I have yoke and throttles, but in my current house, nowhere to set it all up. The big computer is on a side table shelf next to my couch, with the monitor on the coffee table.
This is not that though. This would be like the old mineral oil PCs, where you submerge the entire thing. You then pump that fluid through a colder place to get sub-ambient, in this case, the ice chest.
You can’t do that with distilled water for any length of time, and the water cooling you are talking about will, at best, get you to ambient temp. Going below ambient (eg putting your rad in an ice chest) will result in condensation and bad things happening.

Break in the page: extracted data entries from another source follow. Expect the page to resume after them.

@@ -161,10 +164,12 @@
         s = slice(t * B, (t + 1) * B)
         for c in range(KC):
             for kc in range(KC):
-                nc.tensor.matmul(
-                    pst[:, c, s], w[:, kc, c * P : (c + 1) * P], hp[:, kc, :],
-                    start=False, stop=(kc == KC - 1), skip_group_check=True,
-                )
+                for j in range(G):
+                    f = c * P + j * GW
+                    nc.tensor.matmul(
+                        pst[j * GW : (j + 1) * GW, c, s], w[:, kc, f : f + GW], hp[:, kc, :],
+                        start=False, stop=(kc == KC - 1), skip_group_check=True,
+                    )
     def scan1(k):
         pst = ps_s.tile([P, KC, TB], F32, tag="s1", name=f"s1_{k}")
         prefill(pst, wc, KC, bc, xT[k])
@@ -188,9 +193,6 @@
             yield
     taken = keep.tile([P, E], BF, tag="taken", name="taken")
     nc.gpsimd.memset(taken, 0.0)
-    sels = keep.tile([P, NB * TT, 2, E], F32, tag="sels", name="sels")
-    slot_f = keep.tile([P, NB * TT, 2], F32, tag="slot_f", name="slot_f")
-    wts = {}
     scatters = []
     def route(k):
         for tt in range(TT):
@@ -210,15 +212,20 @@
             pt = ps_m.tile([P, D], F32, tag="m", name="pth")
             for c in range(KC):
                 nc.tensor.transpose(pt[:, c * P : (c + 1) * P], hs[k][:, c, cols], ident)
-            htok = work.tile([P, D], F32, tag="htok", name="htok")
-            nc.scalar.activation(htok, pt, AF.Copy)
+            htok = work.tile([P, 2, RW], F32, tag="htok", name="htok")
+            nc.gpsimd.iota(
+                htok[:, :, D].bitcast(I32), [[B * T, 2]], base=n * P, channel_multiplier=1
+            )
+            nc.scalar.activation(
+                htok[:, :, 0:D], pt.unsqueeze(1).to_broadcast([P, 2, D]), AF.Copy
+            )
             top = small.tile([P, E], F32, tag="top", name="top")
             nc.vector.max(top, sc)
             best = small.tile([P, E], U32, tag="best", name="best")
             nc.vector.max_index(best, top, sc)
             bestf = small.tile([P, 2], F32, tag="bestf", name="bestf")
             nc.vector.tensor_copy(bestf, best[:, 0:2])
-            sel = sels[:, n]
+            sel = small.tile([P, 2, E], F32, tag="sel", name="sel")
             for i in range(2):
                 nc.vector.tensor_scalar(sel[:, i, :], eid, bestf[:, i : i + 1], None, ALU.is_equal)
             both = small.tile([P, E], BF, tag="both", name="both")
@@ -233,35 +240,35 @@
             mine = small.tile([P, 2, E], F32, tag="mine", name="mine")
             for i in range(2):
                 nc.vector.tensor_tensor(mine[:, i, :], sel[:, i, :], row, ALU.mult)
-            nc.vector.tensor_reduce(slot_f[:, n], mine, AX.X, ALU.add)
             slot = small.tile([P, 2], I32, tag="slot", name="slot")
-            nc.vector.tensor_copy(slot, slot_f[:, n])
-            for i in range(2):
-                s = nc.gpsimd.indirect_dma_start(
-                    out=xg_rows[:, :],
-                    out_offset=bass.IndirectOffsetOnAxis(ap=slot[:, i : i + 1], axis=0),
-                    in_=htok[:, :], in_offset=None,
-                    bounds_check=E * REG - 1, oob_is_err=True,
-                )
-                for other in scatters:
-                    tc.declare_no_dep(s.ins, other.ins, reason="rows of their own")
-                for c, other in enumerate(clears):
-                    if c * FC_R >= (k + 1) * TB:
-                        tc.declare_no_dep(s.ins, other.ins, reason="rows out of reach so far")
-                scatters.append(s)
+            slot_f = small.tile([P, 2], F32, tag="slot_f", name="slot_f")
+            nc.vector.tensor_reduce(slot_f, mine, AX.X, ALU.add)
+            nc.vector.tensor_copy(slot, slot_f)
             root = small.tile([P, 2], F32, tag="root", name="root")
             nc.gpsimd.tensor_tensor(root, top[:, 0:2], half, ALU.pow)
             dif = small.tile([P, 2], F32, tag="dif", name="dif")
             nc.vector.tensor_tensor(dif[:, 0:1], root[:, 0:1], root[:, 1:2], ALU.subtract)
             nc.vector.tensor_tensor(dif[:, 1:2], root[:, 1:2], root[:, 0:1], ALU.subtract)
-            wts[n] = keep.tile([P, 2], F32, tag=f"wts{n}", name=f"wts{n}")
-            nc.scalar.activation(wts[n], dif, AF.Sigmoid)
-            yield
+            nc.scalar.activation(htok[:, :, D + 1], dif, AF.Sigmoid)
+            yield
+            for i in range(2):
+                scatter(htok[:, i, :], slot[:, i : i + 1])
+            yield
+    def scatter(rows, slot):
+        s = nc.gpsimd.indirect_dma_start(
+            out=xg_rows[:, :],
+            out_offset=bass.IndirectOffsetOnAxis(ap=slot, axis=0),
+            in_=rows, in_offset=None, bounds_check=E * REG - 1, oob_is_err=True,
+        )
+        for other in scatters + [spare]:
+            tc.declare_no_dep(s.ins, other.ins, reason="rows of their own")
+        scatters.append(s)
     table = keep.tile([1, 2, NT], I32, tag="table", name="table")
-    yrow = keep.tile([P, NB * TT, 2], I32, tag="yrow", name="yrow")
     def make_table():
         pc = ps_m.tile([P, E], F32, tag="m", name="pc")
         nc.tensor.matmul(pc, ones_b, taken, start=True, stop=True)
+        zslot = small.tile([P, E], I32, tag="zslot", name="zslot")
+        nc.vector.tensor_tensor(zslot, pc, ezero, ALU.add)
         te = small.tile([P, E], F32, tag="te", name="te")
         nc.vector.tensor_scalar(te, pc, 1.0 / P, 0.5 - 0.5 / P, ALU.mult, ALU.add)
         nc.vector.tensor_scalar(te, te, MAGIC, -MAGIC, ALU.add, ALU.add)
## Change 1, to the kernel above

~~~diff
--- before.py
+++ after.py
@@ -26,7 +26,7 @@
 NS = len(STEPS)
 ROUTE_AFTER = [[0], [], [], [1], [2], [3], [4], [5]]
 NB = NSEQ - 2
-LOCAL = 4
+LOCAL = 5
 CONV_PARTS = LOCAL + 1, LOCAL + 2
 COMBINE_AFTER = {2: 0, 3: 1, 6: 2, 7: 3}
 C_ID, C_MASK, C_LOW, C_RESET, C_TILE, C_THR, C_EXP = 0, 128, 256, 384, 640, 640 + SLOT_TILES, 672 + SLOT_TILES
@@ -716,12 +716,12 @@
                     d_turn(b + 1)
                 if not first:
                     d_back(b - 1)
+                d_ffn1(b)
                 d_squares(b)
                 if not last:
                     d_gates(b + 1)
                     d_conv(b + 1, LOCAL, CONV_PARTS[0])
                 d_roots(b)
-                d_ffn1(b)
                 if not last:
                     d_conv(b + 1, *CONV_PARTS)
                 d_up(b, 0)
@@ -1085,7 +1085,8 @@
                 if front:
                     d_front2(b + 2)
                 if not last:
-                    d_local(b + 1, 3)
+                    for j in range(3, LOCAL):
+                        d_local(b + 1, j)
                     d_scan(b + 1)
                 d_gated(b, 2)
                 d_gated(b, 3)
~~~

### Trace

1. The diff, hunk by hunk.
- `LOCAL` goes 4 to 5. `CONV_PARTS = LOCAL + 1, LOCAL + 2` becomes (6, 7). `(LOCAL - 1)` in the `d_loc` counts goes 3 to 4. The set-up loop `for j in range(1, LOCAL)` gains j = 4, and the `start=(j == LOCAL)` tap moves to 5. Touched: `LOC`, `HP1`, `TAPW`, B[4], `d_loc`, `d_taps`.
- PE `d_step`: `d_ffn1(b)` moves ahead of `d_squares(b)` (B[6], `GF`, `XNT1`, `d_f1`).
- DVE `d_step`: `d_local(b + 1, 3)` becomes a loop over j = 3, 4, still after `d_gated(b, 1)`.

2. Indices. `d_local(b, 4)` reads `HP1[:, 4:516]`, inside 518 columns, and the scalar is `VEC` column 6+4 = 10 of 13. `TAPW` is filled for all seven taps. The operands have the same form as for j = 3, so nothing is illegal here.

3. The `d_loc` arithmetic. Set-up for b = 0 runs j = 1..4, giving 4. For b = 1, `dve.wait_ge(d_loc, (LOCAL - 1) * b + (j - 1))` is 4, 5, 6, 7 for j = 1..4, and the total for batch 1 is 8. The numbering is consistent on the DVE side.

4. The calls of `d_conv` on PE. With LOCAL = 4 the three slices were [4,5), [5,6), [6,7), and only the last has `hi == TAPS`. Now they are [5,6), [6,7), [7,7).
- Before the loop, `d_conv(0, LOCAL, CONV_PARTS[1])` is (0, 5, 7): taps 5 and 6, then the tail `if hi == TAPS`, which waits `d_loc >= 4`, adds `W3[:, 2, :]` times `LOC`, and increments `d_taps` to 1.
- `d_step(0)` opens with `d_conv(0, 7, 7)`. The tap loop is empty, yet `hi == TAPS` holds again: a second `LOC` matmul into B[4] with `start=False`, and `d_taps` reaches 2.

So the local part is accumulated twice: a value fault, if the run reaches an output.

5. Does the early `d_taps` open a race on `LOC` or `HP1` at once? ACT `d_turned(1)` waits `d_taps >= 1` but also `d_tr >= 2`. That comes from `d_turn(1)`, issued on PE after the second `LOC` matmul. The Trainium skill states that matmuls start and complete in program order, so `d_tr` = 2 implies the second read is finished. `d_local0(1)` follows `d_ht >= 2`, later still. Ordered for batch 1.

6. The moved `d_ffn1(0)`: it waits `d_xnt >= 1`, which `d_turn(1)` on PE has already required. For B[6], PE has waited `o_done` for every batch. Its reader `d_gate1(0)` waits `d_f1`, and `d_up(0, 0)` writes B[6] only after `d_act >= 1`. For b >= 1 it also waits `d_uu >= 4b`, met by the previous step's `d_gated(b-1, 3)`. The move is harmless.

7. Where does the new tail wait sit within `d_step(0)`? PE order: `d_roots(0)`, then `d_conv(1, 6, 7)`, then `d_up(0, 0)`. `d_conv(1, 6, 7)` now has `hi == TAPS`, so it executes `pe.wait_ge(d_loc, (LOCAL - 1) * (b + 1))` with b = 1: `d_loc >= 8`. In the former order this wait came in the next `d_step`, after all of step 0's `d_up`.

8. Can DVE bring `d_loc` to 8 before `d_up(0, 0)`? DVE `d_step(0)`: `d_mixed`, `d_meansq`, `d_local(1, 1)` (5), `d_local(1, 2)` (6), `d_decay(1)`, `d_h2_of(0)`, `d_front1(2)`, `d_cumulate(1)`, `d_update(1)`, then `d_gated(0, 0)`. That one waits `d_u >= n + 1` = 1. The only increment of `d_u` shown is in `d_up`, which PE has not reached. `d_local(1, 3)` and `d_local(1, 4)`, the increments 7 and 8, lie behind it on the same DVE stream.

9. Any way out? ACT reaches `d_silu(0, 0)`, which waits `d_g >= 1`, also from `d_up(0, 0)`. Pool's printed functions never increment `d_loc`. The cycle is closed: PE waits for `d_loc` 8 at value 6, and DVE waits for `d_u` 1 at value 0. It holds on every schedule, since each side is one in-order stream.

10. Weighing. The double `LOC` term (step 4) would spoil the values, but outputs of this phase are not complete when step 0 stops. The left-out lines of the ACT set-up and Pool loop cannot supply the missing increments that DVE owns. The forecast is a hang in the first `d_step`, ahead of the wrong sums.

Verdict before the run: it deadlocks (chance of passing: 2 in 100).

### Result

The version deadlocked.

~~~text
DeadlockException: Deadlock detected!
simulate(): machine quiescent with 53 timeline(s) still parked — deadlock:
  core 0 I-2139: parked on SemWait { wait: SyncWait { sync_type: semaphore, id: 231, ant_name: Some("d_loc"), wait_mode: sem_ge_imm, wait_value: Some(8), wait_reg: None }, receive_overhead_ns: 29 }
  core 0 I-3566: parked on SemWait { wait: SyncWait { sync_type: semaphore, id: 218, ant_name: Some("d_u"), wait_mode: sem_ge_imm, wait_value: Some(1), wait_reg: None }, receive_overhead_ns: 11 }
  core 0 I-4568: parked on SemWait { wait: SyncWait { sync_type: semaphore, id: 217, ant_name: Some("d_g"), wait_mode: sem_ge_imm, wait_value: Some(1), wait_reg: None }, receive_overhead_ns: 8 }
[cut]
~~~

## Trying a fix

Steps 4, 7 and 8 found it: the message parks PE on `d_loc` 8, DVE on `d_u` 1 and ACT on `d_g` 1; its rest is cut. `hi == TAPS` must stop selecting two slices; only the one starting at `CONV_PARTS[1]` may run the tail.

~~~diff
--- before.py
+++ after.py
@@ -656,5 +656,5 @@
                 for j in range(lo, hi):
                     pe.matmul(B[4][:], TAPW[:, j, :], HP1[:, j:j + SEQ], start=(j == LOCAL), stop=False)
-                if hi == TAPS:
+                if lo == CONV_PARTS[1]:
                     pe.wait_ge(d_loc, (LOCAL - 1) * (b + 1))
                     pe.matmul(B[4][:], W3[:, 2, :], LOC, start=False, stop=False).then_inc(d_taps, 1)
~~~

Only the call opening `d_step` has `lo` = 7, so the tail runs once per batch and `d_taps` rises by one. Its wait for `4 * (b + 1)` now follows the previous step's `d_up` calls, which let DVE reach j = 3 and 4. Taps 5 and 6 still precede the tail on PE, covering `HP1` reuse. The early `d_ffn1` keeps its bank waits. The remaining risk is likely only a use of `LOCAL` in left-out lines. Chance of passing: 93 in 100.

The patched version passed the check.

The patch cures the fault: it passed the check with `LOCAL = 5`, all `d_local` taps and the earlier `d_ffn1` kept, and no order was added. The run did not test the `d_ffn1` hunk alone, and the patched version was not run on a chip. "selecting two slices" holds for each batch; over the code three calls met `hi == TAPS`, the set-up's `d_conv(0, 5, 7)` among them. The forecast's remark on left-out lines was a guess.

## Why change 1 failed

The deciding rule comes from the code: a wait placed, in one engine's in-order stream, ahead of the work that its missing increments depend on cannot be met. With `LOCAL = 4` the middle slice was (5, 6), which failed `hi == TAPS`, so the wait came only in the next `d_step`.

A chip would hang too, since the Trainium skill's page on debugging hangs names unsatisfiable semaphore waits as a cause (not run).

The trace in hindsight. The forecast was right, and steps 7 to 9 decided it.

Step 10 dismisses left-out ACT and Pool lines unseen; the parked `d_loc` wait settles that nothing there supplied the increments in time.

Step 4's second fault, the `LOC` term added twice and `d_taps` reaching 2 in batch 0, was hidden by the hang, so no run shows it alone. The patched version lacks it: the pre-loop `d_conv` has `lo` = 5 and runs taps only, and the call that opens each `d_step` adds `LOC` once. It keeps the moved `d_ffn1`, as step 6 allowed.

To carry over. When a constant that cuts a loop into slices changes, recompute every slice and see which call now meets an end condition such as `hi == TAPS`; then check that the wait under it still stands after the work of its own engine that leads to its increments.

ALSO! Don’t use distilled water in a loop. https://www.youtube.com/watch?v=7pIpKetQlZs
For every video that says not to use distilled water, you can find one (or a dozen) that says it’s the only thing to use. <shrug> But at the end of the day, distilled water is the main constituent of the vast majority of “cooling fluids” used in computers. Including the multi-million dollar liquid cooled servers I work on as part of my job. The question is what is mixed in with the water. I wouldn’t use it straight, shit will grow in it eventually, you need that algicide, and a bit of lubrication for the pump won’t go amiss either.
This dunking it in a vat nonsense is nothing but a stunt, especially if all you are using to cool it is *ice* – pointless. About the only thing nastier to use than ATF would be gear oil for a nice, sulphury reek.
With 128GB of RAM, you must be able to run Teams, Slack, *and* discord without swapping too much.
I’m not sure what the innovation here is besides “A Youtuber did it for the views”. Oil cooled PCs have been around (with a lot better executions) for what like 25 years at least?
But he did it with car parts, so that’s way better.
Mineral oil cooling has been a thing for a while, but as mentioned it tends to wick up any surface and get all over your desk unless your enclosure is water tight.